Im Podiumsgespräch wurde zunächst die Frage diskutiert, warum Elser lange Zeit bei der Würdigung des Widerstands außen vor geblieben sei. Blasius erklärte, Elser habe keine „Lobby“ gehabt. Peter Steinbach etwa, der Leiter der „Gedenkstätte deutscher Widerstand“, habe sich bei der Gründung der Gedenkstätte für eine „ganz andere Klientel“ interessiert, vornehmlich Stauffenberg und dessen Familie. In der DDR wiederum habe man lediglich den kommunistischen Widerstand gegen den Nationalsozialismus gewürdigt. Laut Maier handelten Kommunisten im Verständnis der DDR stets gemeinsam. Der Einzelgänger Elser sei daher suspekt erschienen.

Die Diskussionsteilnehmer drückten für Elsers Tat höchsten Respekt aus. THOMAS SCHNABEL (Stuttgart) attestierte Elser einen „klaren moralischen Kompass“. Auch habe es sich um einen typisch „schwäbischen“ Widerstandskämpfer gehandelt: Elser habe allein über die Situation gegrübelt und dann seinen Entschluss gefasst. Beim Bau der Bombe habe er sich als schwäbischer Tüftler gezeigt und sein Vorhaben als schwäbischer „Dickschädel“ auch durchgezogen. Die Diskussionsteilnehmer waren sich jedoch auch einig, dass man Elser nicht zu einem „weißen Ritter“ stilisieren sollte. Schnabel betonte, die Menschen des Widerstandes seien Menschen und keine Heiligen und gerade deswegen auch heute noch interessant und bewundernswert.

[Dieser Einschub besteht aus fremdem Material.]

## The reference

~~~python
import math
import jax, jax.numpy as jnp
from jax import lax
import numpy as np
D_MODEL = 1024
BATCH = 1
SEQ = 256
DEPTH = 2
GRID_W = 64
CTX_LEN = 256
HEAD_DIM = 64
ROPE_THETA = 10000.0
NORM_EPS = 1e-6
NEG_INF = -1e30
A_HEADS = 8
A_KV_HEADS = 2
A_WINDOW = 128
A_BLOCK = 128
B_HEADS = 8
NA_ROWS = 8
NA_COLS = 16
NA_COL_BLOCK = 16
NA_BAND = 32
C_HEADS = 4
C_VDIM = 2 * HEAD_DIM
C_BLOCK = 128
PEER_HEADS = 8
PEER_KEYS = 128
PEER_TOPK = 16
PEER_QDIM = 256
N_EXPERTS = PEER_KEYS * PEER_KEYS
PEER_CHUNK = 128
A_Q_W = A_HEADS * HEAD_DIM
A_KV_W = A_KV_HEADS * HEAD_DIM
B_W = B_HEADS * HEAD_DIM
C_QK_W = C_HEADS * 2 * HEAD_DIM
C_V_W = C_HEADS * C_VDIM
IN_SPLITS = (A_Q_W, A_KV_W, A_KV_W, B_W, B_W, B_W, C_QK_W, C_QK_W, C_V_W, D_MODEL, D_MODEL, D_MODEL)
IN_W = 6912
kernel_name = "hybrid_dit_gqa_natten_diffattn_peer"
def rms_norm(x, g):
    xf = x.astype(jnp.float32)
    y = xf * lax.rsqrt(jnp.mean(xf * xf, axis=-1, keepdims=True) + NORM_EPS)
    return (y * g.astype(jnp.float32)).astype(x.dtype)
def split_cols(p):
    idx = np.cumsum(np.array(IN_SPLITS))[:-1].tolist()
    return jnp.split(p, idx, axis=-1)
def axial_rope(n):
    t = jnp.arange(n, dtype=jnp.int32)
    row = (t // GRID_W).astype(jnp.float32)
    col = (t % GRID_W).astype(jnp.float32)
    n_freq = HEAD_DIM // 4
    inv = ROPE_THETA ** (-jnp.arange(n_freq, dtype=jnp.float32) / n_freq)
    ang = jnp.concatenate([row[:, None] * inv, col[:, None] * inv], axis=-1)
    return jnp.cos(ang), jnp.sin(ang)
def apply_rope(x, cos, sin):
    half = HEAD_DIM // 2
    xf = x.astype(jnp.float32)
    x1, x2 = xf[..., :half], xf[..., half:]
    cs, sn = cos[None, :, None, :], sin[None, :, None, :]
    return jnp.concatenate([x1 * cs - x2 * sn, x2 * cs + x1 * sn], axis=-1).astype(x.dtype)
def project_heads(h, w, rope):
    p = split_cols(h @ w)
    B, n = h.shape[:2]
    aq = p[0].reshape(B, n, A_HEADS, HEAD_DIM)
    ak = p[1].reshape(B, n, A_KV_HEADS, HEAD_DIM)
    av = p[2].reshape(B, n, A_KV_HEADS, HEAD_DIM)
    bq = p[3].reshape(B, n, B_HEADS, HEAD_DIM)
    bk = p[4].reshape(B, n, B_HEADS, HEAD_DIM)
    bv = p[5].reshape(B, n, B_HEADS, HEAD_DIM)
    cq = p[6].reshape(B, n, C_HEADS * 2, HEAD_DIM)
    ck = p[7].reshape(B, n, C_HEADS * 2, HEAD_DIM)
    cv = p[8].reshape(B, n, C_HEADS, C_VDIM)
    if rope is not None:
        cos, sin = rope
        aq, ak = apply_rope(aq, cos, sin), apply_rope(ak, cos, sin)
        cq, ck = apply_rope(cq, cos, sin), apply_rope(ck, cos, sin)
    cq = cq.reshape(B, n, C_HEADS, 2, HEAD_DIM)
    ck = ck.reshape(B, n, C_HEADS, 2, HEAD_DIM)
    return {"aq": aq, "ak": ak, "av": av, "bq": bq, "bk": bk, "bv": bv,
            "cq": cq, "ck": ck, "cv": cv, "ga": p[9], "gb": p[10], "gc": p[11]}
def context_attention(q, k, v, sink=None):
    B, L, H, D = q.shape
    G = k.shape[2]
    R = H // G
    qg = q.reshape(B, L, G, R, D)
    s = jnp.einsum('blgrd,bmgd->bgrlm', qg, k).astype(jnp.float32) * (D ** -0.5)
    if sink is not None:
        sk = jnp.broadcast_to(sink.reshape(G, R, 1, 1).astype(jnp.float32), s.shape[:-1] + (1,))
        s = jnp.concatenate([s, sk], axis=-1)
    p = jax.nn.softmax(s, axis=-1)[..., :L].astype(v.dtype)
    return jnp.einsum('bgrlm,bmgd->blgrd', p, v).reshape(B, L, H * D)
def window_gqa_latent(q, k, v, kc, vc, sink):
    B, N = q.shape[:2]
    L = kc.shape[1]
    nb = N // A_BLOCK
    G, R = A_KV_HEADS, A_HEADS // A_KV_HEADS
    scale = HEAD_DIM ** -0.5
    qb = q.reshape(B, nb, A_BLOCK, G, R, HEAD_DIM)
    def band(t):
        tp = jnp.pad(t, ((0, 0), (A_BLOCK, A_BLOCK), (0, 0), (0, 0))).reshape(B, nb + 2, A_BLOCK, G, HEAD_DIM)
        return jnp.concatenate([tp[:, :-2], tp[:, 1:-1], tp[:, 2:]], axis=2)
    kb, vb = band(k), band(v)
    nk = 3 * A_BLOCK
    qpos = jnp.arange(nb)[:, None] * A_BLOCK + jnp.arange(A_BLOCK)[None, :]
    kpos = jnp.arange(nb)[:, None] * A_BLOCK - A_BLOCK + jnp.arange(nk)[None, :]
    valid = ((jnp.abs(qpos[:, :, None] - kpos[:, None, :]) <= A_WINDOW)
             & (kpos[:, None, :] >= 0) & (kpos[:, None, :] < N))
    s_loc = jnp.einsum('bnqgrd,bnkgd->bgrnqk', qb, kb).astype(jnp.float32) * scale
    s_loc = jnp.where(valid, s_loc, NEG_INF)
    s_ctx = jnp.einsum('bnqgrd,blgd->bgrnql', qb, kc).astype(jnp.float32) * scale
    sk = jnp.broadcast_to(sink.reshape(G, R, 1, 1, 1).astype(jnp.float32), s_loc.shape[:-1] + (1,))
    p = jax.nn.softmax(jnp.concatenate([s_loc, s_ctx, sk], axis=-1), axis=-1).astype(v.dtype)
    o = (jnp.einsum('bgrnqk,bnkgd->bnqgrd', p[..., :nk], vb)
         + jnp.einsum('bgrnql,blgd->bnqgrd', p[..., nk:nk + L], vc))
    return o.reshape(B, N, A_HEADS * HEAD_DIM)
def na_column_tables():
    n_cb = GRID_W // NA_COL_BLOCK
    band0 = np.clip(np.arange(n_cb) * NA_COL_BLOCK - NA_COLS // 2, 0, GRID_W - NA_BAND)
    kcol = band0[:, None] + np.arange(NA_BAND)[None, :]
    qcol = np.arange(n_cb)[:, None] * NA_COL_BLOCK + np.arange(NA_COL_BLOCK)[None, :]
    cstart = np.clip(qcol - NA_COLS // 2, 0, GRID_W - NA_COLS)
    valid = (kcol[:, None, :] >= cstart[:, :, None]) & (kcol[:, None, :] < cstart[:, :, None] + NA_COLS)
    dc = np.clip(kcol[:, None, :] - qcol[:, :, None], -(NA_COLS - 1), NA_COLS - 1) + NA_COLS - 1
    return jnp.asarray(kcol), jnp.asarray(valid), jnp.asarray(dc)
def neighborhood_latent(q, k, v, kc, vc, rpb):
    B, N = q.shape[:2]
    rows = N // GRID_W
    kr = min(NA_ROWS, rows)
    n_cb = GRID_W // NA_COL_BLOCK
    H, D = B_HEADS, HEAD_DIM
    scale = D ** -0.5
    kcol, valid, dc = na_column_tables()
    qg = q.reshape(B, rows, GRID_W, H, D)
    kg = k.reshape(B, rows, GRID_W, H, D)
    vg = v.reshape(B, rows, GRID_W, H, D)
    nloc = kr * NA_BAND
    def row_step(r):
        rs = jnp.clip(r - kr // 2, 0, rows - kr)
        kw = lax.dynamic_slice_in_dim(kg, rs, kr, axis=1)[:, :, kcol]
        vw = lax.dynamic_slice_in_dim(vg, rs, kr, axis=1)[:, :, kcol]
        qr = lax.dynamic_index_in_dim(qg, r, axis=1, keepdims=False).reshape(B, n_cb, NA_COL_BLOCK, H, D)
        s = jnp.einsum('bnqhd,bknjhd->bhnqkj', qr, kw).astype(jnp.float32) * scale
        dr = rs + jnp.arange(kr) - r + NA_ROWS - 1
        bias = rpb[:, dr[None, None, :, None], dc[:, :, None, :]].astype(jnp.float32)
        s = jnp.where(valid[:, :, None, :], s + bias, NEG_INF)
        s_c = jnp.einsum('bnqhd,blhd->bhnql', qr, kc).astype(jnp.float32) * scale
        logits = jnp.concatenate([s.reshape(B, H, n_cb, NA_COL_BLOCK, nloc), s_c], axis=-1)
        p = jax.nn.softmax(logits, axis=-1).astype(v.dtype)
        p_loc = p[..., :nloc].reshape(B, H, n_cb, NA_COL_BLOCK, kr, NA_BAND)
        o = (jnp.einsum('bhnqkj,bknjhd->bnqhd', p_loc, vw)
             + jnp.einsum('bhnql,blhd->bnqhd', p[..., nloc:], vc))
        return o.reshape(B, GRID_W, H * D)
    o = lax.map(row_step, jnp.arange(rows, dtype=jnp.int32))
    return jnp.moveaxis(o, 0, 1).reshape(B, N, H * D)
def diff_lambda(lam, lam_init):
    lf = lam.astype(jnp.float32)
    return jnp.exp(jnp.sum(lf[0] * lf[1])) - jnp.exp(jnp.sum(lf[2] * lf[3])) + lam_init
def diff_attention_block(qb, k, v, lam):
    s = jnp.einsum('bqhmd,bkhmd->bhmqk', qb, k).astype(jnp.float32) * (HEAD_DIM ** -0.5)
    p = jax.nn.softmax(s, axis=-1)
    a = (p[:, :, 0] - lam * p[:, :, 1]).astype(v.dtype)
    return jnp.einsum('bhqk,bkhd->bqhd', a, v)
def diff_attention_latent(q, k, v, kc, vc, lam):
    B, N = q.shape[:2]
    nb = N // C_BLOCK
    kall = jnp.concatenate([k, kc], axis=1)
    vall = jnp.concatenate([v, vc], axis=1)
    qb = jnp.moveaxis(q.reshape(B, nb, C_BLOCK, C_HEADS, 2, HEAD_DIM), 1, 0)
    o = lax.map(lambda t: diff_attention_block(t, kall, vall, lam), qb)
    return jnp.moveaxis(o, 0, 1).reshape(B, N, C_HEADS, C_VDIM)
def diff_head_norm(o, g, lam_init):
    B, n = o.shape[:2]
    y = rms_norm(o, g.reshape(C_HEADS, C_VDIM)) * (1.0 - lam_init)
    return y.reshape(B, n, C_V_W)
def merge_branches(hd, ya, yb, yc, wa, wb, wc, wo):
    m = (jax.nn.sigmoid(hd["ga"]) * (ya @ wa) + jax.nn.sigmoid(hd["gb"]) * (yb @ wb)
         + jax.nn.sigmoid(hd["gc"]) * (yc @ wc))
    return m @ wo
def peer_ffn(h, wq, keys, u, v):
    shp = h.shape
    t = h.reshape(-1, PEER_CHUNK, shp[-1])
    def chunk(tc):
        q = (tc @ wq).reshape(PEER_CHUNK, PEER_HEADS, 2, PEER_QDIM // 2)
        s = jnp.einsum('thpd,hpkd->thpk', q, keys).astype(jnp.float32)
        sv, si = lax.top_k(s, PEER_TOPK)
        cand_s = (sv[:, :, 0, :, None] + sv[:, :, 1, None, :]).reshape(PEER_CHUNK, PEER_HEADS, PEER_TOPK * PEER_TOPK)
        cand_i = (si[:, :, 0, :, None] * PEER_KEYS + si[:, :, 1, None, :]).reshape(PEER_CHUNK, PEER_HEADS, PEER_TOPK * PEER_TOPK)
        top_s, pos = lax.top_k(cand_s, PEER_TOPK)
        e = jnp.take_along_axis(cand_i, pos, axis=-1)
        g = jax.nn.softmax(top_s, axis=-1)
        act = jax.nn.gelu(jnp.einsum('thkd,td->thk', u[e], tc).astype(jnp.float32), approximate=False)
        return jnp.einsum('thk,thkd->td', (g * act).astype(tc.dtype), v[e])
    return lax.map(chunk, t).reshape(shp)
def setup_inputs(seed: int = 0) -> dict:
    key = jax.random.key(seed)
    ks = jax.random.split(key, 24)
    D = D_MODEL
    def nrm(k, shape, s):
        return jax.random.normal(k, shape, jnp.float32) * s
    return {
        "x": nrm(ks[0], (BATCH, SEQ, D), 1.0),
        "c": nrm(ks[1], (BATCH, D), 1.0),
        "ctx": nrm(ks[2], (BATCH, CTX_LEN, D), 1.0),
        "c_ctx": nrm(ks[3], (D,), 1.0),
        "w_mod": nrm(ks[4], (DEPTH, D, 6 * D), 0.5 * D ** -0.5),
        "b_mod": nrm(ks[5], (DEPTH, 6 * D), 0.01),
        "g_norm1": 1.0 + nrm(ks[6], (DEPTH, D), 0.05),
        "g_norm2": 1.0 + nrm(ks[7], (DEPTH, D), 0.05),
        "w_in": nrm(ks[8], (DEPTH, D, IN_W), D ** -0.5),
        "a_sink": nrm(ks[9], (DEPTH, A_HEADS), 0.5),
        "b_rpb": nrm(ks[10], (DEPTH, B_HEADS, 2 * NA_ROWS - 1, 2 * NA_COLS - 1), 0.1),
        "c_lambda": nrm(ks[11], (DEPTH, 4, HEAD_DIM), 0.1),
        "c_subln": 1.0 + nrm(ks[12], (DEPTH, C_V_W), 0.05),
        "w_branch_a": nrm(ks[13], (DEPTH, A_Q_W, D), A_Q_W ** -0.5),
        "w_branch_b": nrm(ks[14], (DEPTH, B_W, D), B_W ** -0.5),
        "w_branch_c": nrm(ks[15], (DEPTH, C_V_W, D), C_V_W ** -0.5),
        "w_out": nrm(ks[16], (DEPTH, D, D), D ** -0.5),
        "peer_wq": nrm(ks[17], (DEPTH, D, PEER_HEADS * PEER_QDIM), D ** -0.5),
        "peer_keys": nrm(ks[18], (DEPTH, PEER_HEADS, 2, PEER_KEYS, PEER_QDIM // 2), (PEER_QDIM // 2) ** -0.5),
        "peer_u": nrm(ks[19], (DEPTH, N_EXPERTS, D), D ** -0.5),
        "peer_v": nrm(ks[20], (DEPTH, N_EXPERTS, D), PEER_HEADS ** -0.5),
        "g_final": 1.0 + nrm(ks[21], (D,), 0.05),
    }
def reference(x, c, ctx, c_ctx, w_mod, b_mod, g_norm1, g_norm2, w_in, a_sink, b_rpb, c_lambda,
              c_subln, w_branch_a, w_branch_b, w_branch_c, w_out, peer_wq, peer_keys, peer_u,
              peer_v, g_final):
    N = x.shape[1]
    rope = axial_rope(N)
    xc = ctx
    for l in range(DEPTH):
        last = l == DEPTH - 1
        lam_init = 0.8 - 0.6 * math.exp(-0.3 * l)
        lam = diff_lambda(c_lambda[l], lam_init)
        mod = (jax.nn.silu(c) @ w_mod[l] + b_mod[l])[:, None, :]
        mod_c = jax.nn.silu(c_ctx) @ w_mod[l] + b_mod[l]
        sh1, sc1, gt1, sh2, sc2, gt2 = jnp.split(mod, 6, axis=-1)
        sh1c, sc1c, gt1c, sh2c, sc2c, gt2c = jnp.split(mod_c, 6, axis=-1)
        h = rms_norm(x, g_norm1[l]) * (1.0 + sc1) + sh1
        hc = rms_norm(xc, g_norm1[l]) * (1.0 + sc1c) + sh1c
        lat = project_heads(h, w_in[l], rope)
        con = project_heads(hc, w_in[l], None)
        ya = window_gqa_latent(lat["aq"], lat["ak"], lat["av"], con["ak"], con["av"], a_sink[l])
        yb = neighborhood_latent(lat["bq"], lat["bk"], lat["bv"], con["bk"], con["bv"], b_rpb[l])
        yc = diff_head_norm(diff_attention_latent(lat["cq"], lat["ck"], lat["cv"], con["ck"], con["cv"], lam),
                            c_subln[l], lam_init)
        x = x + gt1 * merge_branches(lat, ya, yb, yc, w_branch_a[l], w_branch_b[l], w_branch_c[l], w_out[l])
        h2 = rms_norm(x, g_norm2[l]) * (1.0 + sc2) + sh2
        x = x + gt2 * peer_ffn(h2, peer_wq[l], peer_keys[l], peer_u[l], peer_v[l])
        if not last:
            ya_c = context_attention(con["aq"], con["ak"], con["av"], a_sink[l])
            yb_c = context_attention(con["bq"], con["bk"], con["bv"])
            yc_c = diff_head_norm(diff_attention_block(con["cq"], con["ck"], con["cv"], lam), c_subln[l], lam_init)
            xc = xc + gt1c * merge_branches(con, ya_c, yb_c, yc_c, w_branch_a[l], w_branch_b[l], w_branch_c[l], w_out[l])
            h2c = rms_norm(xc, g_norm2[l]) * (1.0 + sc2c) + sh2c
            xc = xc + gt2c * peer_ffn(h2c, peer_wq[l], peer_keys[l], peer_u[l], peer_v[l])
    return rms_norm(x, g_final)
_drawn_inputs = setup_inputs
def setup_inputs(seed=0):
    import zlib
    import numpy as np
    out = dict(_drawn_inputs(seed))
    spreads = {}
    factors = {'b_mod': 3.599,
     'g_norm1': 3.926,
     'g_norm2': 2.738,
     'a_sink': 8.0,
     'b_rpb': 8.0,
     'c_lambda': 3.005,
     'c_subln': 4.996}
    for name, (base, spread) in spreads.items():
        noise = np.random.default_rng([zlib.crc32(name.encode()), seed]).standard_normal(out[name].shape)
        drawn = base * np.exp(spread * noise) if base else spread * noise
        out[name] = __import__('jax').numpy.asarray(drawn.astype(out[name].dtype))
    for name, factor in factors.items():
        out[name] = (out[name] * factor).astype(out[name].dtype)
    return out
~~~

Intensiv wurde darüber diskutiert, was genau unter „Widerstand“ zu verstehen sei. Blasius sprach sich für eine sehr enge Definition aus. Unter Widerstand seien vor allem „Aktionen, die auf den Sturz eines Regimes hinführen“ zu verstehen. Schnabel meinte, Tugenden, „die man immer einfordern sollte“, etwa Zivilcourage im Alltag, könnten nicht mit Widerstand gegen eine Diktatur gleichgesetzt werden.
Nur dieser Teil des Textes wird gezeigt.